**ASSIGNED TASK**.
Among the entries below, count the lines that contain the word "return". Respond with the count only.
[[ DATASET, beginning ]]
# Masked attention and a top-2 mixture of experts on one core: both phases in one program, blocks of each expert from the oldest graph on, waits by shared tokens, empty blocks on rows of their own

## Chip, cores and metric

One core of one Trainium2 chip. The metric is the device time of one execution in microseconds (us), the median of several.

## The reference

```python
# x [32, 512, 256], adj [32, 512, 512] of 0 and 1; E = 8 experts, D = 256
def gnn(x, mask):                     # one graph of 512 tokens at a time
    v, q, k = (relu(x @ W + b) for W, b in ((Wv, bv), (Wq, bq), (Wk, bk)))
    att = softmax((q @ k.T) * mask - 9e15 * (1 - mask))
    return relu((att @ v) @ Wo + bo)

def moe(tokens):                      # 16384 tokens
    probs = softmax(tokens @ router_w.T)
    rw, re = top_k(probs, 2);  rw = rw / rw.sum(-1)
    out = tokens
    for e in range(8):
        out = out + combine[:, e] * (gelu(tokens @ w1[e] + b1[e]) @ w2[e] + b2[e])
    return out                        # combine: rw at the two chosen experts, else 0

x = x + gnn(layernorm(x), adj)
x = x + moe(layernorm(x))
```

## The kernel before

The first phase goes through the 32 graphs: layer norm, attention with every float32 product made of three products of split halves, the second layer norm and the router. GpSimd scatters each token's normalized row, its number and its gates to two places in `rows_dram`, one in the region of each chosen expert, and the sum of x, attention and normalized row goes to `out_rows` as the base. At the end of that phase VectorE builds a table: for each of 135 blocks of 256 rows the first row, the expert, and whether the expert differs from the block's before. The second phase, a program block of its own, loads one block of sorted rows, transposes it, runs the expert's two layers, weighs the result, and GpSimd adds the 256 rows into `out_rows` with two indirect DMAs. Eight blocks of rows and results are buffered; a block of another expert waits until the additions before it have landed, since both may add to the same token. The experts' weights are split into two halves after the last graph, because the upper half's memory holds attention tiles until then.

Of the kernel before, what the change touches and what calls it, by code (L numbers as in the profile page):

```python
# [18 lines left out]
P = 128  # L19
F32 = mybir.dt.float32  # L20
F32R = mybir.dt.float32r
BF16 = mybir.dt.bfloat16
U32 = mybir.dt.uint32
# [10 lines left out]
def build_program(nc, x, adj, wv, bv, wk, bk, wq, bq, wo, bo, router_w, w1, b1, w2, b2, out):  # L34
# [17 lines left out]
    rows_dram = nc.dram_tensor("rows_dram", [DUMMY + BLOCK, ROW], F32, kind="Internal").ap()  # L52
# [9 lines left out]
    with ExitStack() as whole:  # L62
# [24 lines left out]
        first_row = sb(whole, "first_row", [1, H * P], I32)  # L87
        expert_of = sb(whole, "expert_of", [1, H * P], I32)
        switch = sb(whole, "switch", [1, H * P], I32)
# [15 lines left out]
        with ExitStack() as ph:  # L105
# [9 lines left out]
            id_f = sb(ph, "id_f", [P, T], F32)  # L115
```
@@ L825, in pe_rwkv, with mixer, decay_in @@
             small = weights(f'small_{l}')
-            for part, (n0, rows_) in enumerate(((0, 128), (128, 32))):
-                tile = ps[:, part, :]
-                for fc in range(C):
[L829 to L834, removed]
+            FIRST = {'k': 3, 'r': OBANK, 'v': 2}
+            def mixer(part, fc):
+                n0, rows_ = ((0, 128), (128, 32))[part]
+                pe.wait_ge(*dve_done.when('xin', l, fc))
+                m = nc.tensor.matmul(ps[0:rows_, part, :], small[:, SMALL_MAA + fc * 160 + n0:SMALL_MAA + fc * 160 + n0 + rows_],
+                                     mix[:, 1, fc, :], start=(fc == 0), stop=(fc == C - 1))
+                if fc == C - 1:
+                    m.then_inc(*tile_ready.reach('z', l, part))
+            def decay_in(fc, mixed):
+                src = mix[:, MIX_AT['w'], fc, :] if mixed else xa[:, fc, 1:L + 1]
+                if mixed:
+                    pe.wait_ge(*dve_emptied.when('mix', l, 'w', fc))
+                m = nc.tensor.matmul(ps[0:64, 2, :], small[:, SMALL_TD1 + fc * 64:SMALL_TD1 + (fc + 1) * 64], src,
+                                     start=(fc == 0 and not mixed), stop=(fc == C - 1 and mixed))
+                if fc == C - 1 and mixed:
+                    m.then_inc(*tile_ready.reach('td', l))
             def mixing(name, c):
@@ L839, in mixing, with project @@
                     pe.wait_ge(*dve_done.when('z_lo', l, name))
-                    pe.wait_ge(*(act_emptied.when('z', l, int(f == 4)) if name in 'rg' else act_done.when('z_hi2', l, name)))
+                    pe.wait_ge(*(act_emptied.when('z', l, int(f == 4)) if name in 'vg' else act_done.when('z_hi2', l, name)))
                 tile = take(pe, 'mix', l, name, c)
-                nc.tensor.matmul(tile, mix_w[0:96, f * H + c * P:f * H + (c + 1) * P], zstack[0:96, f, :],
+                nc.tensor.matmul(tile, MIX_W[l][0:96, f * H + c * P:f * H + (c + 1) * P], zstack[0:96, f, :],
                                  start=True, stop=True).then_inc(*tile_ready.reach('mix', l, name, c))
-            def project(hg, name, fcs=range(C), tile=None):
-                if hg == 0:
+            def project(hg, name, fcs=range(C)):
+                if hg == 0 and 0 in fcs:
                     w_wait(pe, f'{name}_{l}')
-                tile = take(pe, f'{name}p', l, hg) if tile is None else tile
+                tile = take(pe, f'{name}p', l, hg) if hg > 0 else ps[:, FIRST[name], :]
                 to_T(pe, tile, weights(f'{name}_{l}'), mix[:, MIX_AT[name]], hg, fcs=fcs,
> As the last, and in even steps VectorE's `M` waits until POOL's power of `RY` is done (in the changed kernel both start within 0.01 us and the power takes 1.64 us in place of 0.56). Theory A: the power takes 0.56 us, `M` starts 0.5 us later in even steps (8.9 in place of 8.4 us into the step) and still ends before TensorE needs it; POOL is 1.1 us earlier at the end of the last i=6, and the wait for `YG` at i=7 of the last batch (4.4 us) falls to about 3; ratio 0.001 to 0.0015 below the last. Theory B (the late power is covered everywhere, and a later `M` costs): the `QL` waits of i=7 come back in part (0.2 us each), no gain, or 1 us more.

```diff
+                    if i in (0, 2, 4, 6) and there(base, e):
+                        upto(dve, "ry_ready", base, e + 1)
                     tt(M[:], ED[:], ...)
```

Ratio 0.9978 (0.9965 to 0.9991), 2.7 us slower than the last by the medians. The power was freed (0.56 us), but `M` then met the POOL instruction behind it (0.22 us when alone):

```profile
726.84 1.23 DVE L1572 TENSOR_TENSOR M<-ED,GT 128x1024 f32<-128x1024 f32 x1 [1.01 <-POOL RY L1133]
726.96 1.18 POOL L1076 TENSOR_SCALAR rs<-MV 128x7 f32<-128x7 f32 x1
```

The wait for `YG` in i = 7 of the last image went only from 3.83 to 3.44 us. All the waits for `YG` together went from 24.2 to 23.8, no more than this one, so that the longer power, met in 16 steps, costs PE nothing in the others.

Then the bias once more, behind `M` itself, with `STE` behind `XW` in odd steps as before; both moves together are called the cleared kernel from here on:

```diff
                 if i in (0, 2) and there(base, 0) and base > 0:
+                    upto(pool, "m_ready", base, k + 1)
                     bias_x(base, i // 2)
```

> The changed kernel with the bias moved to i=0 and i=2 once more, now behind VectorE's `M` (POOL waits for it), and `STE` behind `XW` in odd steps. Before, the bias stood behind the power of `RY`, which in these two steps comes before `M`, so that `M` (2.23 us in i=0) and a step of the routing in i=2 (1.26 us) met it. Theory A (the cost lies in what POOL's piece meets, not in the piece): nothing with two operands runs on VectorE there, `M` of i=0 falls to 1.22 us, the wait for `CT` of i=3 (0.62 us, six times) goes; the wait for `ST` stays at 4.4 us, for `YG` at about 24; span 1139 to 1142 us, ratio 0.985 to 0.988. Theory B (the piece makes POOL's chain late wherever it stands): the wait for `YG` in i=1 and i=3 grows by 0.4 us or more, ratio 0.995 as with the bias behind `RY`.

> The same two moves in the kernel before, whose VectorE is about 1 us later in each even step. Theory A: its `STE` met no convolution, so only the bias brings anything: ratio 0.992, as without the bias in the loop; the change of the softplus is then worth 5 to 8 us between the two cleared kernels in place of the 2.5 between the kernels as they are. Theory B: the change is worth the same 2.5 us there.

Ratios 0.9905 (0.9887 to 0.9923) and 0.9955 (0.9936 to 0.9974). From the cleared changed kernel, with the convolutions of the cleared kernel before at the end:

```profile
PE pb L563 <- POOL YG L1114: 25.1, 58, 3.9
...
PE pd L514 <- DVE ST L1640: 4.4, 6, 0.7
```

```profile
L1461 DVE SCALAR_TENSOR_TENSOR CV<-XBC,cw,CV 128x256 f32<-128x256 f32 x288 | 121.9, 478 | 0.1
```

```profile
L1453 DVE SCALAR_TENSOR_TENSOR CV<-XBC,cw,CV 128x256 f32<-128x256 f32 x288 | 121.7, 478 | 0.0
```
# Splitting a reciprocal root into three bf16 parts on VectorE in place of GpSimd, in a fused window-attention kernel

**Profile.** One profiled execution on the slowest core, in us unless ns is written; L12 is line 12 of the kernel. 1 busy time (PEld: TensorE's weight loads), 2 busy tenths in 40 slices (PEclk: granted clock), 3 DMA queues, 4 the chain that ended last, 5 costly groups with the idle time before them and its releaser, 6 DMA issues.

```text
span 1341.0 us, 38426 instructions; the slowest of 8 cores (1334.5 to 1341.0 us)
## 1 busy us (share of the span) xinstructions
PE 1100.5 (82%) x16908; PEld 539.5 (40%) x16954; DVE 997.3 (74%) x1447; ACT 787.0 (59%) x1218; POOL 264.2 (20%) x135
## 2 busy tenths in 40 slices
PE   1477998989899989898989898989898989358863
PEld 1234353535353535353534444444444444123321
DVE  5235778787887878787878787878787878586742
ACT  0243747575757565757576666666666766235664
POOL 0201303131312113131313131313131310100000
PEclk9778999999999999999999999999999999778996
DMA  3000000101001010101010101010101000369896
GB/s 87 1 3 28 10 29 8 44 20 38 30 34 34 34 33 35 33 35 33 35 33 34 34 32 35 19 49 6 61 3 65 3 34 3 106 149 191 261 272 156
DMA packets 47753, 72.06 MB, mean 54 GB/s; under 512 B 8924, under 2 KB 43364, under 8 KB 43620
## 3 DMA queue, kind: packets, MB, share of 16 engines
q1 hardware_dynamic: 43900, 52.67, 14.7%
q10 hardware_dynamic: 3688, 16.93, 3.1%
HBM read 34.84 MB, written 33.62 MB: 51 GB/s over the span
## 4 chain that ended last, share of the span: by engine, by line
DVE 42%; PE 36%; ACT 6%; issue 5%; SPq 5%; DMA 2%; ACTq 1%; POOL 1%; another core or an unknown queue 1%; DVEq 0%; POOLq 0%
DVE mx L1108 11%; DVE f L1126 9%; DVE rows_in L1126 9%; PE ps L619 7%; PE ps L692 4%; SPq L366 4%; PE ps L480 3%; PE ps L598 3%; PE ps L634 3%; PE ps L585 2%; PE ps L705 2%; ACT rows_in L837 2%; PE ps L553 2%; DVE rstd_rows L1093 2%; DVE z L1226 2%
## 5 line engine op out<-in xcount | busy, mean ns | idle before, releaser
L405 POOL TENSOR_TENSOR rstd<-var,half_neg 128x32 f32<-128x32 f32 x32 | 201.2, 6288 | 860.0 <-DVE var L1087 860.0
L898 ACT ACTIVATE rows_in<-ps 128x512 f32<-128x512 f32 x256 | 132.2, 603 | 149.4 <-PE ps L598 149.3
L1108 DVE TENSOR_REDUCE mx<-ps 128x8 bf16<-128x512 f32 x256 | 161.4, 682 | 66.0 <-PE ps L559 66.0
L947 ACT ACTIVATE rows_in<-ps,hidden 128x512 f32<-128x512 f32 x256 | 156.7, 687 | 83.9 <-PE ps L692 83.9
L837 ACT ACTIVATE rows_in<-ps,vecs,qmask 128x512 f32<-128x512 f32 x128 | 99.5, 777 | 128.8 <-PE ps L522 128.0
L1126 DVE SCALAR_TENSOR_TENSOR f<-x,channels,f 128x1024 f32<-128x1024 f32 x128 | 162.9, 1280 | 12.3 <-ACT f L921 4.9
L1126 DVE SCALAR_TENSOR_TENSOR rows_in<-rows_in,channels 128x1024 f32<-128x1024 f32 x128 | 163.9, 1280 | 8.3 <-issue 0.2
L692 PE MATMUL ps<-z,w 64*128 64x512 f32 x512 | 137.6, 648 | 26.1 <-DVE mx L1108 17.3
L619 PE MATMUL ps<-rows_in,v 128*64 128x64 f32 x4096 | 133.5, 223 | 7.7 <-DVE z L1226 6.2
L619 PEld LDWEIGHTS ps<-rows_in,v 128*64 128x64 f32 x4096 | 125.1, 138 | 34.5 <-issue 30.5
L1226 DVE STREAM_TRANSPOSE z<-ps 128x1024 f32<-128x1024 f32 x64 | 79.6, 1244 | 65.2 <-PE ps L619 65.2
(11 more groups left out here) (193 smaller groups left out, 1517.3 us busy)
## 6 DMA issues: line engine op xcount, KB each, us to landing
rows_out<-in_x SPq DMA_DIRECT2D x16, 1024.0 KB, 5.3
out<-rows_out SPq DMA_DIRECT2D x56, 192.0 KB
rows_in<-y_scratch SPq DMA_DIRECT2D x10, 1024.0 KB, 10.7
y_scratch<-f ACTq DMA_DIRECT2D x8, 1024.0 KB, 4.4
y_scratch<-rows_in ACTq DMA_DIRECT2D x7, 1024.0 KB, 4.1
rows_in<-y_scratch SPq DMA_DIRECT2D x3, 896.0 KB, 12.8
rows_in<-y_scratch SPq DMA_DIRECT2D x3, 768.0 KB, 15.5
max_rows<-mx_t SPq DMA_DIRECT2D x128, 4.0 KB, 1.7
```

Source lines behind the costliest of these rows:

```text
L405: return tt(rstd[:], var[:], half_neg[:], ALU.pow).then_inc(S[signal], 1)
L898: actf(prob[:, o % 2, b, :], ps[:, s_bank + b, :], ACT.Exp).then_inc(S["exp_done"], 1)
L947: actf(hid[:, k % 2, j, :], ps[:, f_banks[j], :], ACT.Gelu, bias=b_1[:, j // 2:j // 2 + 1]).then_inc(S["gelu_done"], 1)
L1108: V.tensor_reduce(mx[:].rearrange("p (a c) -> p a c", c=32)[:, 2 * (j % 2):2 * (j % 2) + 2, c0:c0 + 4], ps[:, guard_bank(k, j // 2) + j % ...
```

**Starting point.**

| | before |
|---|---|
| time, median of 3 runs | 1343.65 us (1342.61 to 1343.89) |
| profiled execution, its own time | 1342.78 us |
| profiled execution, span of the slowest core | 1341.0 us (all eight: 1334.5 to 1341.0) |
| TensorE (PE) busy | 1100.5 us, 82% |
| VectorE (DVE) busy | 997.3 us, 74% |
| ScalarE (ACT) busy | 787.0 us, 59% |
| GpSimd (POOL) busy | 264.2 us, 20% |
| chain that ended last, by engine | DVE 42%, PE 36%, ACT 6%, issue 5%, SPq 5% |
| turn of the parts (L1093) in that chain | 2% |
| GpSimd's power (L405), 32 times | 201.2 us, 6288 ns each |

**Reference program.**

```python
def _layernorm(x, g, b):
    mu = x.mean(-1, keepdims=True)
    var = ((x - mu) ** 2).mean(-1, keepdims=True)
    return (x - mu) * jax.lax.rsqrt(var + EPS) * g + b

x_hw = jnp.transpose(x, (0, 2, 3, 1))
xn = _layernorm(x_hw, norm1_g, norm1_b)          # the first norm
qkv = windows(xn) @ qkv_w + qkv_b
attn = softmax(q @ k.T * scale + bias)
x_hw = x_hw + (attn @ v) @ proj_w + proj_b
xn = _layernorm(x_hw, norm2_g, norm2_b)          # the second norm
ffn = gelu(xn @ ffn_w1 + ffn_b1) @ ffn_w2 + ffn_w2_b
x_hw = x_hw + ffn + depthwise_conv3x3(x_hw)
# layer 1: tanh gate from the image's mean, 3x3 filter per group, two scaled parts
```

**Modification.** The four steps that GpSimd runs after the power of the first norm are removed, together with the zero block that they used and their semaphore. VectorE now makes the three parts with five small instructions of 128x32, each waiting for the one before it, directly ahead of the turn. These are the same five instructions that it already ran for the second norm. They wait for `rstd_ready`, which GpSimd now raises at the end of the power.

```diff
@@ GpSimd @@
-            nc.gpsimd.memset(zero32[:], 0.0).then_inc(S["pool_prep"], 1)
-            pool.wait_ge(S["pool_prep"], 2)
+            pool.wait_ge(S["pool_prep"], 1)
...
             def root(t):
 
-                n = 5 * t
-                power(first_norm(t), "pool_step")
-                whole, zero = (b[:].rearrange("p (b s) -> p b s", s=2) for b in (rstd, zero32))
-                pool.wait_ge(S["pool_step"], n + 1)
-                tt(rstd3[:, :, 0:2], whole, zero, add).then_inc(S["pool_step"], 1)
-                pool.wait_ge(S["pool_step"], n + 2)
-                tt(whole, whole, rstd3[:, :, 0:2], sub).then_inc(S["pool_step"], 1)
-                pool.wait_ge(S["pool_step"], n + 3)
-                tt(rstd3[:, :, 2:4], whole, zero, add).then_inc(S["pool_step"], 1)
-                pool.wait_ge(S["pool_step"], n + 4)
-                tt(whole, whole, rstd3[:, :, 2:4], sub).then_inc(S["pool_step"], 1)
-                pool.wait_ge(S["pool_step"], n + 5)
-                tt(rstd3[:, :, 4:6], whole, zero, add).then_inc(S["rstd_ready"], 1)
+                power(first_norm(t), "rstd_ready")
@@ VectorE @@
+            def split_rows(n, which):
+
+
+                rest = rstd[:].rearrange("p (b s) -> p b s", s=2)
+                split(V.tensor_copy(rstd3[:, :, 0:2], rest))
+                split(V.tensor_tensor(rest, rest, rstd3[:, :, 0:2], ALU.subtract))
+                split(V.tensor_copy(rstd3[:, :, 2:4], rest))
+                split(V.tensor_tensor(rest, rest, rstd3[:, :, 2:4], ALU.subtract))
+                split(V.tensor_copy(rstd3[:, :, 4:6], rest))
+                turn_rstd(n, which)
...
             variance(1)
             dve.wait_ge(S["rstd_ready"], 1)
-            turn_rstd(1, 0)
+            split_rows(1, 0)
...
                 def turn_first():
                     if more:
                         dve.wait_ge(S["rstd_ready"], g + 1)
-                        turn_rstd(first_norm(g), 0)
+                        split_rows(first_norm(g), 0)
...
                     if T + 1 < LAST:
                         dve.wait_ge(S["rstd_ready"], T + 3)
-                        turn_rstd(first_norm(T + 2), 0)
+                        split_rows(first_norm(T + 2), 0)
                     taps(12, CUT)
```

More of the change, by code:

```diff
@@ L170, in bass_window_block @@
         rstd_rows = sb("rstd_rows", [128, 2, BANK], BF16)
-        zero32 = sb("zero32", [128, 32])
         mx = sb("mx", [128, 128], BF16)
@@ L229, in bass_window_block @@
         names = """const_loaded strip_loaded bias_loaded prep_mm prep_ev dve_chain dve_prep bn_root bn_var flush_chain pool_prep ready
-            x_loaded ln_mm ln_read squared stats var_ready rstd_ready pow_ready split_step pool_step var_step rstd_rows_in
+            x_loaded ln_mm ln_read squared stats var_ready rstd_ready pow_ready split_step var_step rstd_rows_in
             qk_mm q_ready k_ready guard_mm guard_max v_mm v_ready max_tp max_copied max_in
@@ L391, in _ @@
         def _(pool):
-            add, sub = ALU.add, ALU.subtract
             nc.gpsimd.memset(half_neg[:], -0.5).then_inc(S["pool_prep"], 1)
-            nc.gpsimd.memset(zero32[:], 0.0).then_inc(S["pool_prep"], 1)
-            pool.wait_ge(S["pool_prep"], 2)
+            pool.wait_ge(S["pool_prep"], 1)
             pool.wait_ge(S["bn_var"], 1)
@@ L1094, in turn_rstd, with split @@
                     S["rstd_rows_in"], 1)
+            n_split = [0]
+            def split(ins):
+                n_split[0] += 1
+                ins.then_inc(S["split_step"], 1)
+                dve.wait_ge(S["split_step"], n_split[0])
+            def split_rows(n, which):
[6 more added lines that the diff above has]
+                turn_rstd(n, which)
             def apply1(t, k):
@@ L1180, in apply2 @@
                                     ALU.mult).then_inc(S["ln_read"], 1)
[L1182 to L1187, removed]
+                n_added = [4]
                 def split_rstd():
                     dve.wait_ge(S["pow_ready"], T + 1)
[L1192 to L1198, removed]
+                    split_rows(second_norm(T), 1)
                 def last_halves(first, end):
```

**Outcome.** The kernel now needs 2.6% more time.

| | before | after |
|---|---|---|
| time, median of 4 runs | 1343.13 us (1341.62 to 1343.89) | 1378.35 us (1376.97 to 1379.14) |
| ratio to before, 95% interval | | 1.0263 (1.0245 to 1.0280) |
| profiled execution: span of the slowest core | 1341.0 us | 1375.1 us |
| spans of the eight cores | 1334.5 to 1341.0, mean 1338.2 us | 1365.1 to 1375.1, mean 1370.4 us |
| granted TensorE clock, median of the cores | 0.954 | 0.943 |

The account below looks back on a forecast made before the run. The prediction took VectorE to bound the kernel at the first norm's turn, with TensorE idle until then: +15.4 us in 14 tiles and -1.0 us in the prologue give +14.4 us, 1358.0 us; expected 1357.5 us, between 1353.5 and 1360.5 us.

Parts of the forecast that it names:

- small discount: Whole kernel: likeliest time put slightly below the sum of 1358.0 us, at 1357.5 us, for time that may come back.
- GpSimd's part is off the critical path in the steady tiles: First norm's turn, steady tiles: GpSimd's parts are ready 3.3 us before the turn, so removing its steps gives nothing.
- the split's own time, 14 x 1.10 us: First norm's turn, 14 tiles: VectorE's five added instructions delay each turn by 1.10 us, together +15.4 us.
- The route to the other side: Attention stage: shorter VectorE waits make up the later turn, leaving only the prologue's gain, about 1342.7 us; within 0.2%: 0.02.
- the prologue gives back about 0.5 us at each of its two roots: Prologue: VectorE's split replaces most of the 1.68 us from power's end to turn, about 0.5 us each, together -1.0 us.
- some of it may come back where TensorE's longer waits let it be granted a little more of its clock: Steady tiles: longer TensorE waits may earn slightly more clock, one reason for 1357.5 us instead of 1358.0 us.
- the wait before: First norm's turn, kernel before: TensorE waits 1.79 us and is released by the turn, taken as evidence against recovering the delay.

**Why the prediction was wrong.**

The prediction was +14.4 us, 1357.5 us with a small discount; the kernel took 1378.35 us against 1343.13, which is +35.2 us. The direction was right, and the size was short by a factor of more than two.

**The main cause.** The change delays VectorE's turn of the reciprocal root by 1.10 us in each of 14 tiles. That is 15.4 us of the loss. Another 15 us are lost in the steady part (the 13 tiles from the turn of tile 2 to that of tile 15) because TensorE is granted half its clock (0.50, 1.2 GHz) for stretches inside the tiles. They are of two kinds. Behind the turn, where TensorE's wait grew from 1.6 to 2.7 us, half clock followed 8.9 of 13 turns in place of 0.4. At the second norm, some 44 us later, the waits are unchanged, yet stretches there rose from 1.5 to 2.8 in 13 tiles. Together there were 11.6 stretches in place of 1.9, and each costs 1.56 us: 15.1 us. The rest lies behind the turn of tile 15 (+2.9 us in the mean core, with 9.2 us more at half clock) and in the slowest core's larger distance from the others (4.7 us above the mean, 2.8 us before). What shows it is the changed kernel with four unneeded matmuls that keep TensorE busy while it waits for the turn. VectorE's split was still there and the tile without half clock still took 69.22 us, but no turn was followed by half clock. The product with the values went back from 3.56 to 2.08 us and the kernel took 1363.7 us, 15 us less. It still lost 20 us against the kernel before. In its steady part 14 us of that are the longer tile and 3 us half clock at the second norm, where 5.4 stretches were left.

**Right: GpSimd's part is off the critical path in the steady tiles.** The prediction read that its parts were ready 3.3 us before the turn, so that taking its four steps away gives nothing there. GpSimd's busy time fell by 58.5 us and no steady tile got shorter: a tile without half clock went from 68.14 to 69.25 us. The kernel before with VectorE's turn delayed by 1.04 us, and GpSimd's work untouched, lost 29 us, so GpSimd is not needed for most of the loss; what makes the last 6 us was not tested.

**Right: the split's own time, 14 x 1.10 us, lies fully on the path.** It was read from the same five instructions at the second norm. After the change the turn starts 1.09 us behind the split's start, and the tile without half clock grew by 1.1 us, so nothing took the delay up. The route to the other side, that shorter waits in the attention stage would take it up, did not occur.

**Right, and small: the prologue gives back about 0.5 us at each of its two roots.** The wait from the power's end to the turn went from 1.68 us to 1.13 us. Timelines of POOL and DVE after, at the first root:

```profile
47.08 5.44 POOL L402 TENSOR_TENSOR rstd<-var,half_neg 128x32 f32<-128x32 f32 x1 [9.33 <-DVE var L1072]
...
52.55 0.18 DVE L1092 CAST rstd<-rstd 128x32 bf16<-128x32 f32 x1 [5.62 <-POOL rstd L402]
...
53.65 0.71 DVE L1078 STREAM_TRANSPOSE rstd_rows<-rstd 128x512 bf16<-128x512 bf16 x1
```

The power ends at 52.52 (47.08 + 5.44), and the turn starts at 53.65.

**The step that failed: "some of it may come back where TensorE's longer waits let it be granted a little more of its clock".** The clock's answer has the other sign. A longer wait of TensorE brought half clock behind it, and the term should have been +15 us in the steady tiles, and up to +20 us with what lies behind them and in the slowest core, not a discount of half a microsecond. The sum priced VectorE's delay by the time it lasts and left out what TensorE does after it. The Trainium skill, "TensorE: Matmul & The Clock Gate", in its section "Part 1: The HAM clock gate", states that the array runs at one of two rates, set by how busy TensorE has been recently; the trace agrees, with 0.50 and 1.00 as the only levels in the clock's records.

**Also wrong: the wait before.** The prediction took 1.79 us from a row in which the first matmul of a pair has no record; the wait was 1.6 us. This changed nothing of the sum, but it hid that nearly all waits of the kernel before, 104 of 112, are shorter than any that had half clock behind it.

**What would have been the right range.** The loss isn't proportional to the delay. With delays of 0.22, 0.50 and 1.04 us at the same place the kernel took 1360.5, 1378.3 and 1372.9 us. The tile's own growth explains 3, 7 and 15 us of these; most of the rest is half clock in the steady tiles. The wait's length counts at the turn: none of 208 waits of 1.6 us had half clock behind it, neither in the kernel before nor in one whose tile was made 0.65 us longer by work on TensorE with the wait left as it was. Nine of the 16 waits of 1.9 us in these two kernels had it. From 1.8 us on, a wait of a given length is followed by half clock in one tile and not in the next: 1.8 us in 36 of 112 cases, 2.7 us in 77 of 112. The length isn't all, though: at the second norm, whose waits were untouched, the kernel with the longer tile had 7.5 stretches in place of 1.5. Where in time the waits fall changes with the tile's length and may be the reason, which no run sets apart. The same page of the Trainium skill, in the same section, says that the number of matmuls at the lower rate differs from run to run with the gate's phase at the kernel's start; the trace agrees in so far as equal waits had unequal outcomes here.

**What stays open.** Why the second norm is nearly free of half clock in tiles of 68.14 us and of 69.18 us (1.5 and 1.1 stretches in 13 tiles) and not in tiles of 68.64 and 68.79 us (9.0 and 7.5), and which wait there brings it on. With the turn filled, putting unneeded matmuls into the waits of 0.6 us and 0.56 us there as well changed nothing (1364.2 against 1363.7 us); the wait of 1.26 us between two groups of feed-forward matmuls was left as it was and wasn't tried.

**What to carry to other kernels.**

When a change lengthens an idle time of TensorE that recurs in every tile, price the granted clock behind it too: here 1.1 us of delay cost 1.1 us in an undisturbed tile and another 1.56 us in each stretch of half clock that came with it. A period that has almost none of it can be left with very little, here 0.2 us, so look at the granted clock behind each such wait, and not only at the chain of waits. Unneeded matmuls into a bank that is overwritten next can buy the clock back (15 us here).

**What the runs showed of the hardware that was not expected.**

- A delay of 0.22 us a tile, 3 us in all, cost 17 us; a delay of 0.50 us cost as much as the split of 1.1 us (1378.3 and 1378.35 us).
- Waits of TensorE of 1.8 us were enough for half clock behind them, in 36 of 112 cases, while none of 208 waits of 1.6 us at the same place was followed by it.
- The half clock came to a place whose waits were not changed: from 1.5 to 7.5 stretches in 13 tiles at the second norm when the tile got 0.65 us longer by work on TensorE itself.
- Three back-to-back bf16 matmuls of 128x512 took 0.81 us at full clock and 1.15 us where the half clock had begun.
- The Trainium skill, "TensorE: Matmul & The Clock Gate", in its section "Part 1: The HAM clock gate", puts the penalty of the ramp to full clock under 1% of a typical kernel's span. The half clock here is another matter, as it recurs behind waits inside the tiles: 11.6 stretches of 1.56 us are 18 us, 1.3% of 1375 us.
[[ DATASET, end ]]
**TASK RESPONSE**.
4